**Activity:**
Print the data below exactly, but only the lines from the one containing "3. No function" down to the one containing "at j=4m loads", inclusive.

START Extracted records

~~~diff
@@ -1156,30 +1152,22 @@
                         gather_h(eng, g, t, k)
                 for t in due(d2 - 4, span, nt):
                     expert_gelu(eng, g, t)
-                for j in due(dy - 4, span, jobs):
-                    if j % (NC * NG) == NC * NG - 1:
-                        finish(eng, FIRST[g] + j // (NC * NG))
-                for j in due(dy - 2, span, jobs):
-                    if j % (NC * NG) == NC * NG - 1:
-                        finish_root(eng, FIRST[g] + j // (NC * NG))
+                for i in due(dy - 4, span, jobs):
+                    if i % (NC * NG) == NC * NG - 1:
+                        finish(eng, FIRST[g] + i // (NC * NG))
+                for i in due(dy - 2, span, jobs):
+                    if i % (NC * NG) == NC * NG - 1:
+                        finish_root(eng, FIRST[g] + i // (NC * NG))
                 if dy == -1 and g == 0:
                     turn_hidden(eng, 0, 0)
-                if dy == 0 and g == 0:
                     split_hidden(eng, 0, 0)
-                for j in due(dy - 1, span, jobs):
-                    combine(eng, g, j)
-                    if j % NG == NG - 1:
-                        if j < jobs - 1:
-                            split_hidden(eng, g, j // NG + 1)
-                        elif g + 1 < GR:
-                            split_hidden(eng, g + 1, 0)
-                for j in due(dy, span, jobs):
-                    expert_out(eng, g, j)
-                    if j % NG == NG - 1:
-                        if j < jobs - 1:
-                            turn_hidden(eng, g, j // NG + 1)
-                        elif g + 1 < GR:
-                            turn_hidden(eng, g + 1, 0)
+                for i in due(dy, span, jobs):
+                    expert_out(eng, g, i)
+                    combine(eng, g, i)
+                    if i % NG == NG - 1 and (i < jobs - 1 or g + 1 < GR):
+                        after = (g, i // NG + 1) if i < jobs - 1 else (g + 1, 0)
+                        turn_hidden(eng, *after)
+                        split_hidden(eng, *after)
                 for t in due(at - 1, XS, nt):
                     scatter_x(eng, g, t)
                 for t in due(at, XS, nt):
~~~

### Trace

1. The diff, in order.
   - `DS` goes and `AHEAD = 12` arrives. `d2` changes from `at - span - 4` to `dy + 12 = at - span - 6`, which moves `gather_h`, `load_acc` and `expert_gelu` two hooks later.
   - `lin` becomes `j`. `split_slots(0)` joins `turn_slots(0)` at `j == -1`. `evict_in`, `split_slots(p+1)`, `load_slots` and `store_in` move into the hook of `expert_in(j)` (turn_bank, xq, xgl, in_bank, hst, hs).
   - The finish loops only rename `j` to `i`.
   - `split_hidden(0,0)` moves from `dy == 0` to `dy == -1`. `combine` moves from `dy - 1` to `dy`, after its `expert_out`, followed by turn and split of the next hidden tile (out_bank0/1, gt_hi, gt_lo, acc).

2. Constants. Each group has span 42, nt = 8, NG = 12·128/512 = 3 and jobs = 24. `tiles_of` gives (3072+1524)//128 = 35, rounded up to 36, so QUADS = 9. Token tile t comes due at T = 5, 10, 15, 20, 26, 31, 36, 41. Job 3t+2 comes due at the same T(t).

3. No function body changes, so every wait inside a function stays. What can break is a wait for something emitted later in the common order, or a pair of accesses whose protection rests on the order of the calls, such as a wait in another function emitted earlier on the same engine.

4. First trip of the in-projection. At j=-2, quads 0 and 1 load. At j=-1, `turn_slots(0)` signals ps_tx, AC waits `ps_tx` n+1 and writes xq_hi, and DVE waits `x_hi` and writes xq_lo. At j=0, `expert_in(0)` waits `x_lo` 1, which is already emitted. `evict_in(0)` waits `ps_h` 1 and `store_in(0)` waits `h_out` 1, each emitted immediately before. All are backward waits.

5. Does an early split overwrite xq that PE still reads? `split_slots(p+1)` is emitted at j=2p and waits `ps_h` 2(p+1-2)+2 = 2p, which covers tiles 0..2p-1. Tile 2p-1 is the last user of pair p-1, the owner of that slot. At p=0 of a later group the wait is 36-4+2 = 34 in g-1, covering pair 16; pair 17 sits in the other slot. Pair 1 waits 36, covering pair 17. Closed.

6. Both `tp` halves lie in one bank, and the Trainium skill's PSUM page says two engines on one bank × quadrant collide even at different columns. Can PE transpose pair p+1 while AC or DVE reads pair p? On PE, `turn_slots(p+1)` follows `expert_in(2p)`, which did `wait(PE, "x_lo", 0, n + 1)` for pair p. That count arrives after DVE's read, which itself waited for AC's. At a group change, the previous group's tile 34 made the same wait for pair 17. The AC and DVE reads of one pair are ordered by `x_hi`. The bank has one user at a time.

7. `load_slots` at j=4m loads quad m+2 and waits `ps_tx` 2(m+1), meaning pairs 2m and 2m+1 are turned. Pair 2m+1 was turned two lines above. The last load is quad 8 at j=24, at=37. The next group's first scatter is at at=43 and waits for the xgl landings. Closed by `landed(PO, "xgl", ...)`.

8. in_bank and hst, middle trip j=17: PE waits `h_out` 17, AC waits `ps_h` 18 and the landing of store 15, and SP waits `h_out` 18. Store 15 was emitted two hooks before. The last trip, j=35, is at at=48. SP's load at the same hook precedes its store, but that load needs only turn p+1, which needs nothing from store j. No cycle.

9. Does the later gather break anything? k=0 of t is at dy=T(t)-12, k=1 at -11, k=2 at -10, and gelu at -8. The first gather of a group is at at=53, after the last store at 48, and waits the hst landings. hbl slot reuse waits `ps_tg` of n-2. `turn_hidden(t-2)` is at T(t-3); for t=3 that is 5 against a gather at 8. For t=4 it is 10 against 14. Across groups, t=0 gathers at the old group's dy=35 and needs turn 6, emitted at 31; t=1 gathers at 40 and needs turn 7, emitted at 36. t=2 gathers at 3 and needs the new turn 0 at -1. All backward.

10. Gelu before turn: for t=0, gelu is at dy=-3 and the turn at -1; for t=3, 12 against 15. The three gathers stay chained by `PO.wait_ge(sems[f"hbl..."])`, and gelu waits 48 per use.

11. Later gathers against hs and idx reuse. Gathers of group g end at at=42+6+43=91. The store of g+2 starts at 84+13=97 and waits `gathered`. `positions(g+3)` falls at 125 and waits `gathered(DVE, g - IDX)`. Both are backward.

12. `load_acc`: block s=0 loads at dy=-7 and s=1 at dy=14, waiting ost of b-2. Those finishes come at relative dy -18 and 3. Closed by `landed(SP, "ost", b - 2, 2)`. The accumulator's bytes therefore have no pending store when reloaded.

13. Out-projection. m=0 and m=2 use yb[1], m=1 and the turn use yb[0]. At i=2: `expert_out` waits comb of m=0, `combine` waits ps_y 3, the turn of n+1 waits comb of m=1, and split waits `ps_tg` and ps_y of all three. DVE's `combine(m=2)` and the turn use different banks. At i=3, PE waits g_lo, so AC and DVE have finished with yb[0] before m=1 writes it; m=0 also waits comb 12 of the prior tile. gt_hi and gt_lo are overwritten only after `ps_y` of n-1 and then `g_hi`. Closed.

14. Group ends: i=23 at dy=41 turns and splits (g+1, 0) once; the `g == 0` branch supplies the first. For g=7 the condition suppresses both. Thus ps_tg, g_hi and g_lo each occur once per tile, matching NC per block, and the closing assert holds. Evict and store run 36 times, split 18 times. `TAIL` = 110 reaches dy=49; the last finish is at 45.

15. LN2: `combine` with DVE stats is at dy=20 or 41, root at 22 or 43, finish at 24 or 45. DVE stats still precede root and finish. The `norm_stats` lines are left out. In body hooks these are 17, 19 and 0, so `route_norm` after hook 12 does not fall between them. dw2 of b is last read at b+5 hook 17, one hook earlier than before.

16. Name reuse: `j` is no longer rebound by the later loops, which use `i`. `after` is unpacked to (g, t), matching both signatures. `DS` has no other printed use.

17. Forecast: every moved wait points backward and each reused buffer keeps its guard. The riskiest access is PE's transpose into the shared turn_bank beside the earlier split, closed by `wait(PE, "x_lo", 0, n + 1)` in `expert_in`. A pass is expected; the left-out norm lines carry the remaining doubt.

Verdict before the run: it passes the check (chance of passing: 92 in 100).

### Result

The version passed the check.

END Extracted records

**Response below:**
3. No function body changes, so every wait inside a function stays. What can break is a wait for something emitted later in the common order, or a pair of accesses whose protection rests on the order of the calls, such as a wait in another function emitted earlier on the same engine.

4. First trip of the in-projection. At j=-2, quads 0 and 1 load. At j=-1, `turn_slots(0)` signals ps_tx, AC waits `ps_tx` n+1 and writes xq_hi, and DVE waits `x_hi` and writes xq_lo. At j=0, `expert_in(0)` waits `x_lo` 1, which is already emitted. `evict_in(0)` waits `ps_h` 1 and `store_in(0)` waits `h_out` 1, each emitted immediately before. All are backward waits.

5. Does an early split overwrite xq that PE still reads? `split_slots(p+1)` is emitted at j=2p and waits `ps_h` 2(p+1-2)+2 = 2p, which covers tiles 0..2p-1. Tile 2p-1 is the last user of pair p-1, the owner of that slot. At p=0 of a later group the wait is 36-4+2 = 34 in g-1, covering pair 16; pair 17 sits in the other slot. Pair 1 waits 36, covering pair 17. Closed.

6. Both `tp` halves lie in one bank, and the Trainium skill's PSUM page says two engines on one bank × quadrant collide even at different columns. Can PE transpose pair p+1 while AC or DVE reads pair p? On PE, `turn_slots(p+1)` follows `expert_in(2p)`, which did `wait(PE, "x_lo", 0, n + 1)` for pair p. That count arrives after DVE's read, which itself waited for AC's. At a group change, the previous group's tile 34 made the same wait for pair 17. The AC and DVE reads of one pair are ordered by `x_hi`. The bank has one user at a time.

7. `load_slots` at j=4m loads quad m+2 and waits `ps_tx` 2(m+1), meaning pairs 2m and 2m+1 are turned. Pair 2m+1 was turned two lines above. The last load is quad 8 at j=24, at=37. The next group's first scatter is at at=43 and waits for the xgl landings. Closed by `landed(PO, "xgl", ...)`.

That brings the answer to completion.